形骸朝里前行,忽見地上有五個法陣,法陣中有五口大缸,其中三個大缸中是死人,有兩個大缸空著。那三個死人腦袋膨脹,幾乎就要漲破,死狀奇異,叫人反胃。
他駭然道:“師父,不好了,他們似招了五個歸墟妖,死了三個,另外仍有兩個。”
袁蘊聞聲趕來,思索片刻,道:“猜的沒錯,他們試圖喚來五妖,有三人當場死去,歸墟妖拒絕來此。有一人被他們帶走,另一人不知到何處去了。”
形骸心生寒意,目光掃動,突然見一霧門,他道:“是這里了!那黑衣人是從此出去的。”
拉開霧門,又回到凡間,站在一小樓屋頂上,他見鎮上人來人往,頗為繁忙,心想:“那黑衣人由此出去,必有見證之人,我該找人問問!”
忽聽有許多人大呼小叫,人潮離亂,連滾帶爬的奔走起來,形骸心中一動,望向那邊,只見一團火光,一團黑氣,激烈交鋒在一塊兒,剎那間升起數丈。
形骸道:“有人交手?”睜目細看,只見掌發火焰者是那黑衣人,而那口吐黑氣者則是那被歸墟妖附體的威巨野。
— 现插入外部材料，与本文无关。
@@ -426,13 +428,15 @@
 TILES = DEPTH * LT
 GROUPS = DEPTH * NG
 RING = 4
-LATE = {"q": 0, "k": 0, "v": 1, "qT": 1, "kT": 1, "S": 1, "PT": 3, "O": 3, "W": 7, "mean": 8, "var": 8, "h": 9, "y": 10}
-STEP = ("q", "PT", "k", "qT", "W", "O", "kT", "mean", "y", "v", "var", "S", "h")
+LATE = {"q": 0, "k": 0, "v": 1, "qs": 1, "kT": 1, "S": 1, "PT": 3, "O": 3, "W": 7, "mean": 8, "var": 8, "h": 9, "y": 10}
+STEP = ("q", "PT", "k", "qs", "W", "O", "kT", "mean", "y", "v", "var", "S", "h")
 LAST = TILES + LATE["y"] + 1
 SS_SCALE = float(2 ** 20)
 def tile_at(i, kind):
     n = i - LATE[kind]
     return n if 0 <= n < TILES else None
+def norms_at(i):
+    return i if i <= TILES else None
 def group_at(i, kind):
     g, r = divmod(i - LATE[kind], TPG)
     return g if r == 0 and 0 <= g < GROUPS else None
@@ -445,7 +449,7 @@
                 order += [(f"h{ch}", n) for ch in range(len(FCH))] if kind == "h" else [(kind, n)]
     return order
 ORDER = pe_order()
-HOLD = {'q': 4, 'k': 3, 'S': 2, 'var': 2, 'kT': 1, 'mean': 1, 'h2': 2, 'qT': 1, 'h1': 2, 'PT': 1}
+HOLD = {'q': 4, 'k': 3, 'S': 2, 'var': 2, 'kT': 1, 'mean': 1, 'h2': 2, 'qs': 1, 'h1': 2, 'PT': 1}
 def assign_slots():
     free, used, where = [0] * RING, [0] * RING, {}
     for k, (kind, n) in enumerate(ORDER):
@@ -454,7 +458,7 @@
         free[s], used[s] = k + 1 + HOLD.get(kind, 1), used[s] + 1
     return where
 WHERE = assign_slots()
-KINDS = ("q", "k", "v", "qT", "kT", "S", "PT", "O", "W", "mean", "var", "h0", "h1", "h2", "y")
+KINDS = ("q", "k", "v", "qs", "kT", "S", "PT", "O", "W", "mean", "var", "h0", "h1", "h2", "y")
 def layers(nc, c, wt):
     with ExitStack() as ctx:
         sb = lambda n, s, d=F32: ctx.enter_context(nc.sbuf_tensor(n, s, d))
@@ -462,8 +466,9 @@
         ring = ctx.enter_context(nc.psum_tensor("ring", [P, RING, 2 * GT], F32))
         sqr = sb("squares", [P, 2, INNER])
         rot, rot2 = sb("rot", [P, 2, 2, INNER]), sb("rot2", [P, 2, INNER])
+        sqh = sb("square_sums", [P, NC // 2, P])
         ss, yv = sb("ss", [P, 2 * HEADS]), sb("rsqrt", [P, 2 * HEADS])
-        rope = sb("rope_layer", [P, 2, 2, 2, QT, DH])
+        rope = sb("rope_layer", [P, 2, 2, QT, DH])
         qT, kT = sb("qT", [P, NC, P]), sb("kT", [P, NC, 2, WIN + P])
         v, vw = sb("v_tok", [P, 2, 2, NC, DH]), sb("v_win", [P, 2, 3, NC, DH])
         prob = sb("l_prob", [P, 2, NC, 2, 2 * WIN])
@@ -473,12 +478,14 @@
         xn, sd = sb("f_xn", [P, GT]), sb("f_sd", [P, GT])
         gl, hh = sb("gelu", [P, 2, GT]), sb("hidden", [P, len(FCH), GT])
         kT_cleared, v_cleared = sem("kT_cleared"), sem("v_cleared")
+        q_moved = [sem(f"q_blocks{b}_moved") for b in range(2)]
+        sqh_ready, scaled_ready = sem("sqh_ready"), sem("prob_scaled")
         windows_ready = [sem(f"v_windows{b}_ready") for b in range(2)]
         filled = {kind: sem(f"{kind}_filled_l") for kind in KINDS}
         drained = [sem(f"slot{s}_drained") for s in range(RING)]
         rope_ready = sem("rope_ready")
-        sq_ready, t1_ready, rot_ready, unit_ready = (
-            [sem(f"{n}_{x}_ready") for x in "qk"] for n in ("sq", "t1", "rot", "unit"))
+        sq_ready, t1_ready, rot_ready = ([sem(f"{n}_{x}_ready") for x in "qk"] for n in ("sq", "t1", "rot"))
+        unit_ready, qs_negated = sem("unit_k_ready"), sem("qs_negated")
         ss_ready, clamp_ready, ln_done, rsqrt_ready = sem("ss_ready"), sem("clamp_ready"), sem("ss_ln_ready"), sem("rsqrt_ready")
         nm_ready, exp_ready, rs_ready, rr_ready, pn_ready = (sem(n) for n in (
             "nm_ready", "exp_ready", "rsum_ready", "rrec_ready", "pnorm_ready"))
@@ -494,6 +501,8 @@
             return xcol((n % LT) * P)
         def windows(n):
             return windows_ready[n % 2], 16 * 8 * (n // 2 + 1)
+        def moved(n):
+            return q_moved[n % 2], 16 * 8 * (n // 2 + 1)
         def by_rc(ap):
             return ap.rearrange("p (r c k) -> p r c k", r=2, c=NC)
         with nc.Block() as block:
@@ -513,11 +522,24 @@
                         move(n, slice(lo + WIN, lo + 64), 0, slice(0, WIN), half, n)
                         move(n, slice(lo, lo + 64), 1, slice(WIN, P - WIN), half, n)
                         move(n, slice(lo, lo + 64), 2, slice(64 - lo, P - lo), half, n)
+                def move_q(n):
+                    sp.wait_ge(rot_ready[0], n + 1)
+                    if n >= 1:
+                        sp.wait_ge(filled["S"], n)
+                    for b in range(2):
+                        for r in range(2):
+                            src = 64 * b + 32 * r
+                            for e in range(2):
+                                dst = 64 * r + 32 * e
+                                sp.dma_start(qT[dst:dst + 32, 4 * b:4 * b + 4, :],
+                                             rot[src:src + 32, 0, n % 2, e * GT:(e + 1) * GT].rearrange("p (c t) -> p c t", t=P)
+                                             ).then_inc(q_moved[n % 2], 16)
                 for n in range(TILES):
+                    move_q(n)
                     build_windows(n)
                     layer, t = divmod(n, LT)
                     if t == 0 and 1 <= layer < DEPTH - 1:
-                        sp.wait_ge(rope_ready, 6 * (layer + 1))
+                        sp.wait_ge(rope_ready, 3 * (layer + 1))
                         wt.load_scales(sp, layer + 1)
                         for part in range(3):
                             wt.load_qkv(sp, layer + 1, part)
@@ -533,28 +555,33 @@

袁蘊哈哈笑道:“聽說這歸墟妖十分記仇,他認得這小星辰披風,知道是這群人將它帶到這可恨之地,令它難歸故土,因此一旦遇上,非報仇不可。”
形骸喜道:“真是踏破鐵鞋無覓處,得來全不費工夫。”
袁蘊道:“若非咱們追的及時,這黑衣人一死,這歸墟妖也早跑的沒了影。”
黑衣人真氣極為了得,似稍勝那川橫曲半籌,掌中火焰化作扇子,又變成屏風,一會兒阻擋,一會兒猛攻。但那歸墟妖比他更勝一籌,手指晃動,六柄漆黑飛劍來回穿梭,飛飛繞繞,劃破火焰,豎劈直刺,黑衣人滿頭大汗,將功力運至極處,卻全然落在下風。兩人真氣亂竄,傷及不少平民百姓。
袁蘊道:“我去捉那歸墟妖,你去捉那黑衣人!”說罷白光一閃,用“耳目一新”,化作兩人,那假人沖在前頭,她則遁入虛靈,悄然臨近。
形骸飛身而至,一指點中那黑衣人穴道。黑衣人全無還手之力,悶哼一聲,委頓在地。形骸再一招地獄無門,將黑衣人牢牢捉住。
形骸心頭暢快,只覺出了一口惡氣,又道:“惡賊,我這般作為,確有些勝之不武,但若正面交手,你也勝不得我,你已耍我半天,是我討還公道了。”
那黑衣人雙目死死瞪著他,神色驚怒。形骸道:“抱歉,抱歉,且來瞧瞧你是誰,沒準是我熟人?”
驟然間,那六劍分六個方位刺向黑衣人。形骸不愿讓他死了,手掌揮動,打出六個火球,將那六柄黑劍擊落五柄。卻有一柄落空。黑衣人的火焰道法奈何不得這飛劍,對形骸而言卻也不難。那剩余一黑劍變動方位,再度襲來,形骸手掌一托,數十根手臂從地面伸長,將這飛劍捏的粉碎。
此時,那黑衣人仰天大喊,身上一點火星擴散開去,只聽砰地一聲巨響,他渾身粉碎,火光如巨浪般層層涌出。形骸大驚失色,見近處躺著數個傷者,朝那處一撲一抱,將傷者全數帶離火海。
他將他們帶到房屋頂上,回頭一瞧,見那火焰仍劇烈燃燒,光芒刺眼,過了半晌方才消停。他暗罵自己太過疏忽:這星辰派一旦受制,立時會用小星辰披風自盡,那枯火堡的兩個道士,還有那川橫曲,不全是如此么?自己怎地不早些想到?
那邊袁蘊與那歸墟妖激戰,歸墟妖借助這威巨野身軀,增強此人真氣,幾近龍火功第六層,運用飛劍時甚是兇猛狠辣,有如電光石火一般。袁蘊雖目不見物,可對那歸墟妖一舉一動皆了如指掌,手持一根紅鐵鏈,與她那假人前后夾攻,倒也應付自如。
歸墟妖神色凄厲,叫的一聲比一聲響,卻決計不是人聲。剎那間,那六劍分散各處,從劍尖上發出六道黑色劍氣,化作劍網,直指袁蘊。袁蘊冷笑一聲,倏然一動,竟從劍網中透過,一腳踢中那歸墟妖腦門,歸墟妖腦袋搖晃,眼睛翻白,連退后了多步,袁蘊卻并不追擊。